Plasmodium PIMMS43 is required for ookinete evasion of the mosquito complement-like response and sporogonic development in the oocyst

Abstract

AbstractMalaria transmission requires Plasmodium parasites to successfully infect a female Anopheles mosquito, surviving a series of robust innate immune responses. Understanding how parasites evade these responses can highlight new ways to block malaria transmission. We show that ookinete and sporozoite surface protein PIMMS43 is required for Plasmodium ookinete evasion of the Anopheles coluzzii complement-like system and for sporogonic development in the oocyst. Disruption of P. berghei PIMMS43 triggers robust complement activation and ookinete elimination upon mosquito midgut traversal. Silencing the complement-like system restores ookinete-to-oocyst transition. Antibodies that bind PIMMS43 interfere with parasite immune evasion when ingested with the infectious blood meal and significantly reduce the prevalence and intensity of infection. PIMMS43 genetic structure across African P. falciparum populations indicates allelic adaptation to sympatric vector populations. These data significantly add to our understanding of mosquito-parasite interactions and identify PIMMS43 as a target of interventions aiming at malaria transmission blocking.Author summaryMalaria is a devastating disease transmitted among humans through mosquito bites.
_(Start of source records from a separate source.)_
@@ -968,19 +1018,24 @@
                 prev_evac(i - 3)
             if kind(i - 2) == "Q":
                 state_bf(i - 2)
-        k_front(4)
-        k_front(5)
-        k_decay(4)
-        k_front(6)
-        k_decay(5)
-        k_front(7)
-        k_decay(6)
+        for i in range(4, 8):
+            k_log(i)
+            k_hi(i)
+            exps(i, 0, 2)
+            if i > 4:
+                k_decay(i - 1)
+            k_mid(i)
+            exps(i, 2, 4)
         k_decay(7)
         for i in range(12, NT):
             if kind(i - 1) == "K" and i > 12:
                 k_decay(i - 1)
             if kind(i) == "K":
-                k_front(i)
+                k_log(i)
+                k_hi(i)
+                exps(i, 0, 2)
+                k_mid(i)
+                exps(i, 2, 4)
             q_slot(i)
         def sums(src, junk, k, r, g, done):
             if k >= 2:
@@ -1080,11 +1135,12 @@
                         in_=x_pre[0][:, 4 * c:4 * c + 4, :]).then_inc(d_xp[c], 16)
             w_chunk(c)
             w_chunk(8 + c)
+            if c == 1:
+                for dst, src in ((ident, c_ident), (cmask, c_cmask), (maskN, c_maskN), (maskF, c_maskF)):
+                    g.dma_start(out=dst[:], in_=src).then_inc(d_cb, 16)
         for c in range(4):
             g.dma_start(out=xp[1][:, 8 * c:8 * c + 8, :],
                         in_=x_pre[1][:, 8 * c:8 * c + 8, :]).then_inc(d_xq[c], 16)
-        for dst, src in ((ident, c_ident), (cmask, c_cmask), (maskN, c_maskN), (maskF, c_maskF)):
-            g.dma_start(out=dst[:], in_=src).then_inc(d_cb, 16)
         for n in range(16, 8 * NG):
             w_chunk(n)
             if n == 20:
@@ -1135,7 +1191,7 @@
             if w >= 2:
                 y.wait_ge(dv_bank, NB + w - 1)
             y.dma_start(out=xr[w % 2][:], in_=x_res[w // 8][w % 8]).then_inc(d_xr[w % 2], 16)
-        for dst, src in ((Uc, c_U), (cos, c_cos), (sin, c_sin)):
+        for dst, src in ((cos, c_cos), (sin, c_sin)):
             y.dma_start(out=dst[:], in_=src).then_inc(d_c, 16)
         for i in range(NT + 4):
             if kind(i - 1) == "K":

Mosquito control has significantly reduced clinical malaria cases and deaths in the last decades. However, as mosquito resistance to insecticides is becoming widespread impacting on current control tools, such as insecticide impregnated bed nets and indoor spraying, new interventions are urgently needed, especially those that target disease transmission. Here, we characterize a protein found on the surface of malaria parasites, which serves to evade the mosquito immune system ensuring disease transmission. Neutralization of PIMMS43, either by eliminating it from the parasite genome or by pre-incubating parasites with antibodies that bind to the protein, is shown to inhibit mosquito infection by malaria parasites. Differences in PIMMS43 detected between malaria parasite populations sampled across Africa suggest that these populations have adapted for transmission by different mosquito vectors that are also differentially distributed across the continent. We conclude that interventions targeting PIMMS43 could block malaria parasites inside mosquitoes before they can infect humans.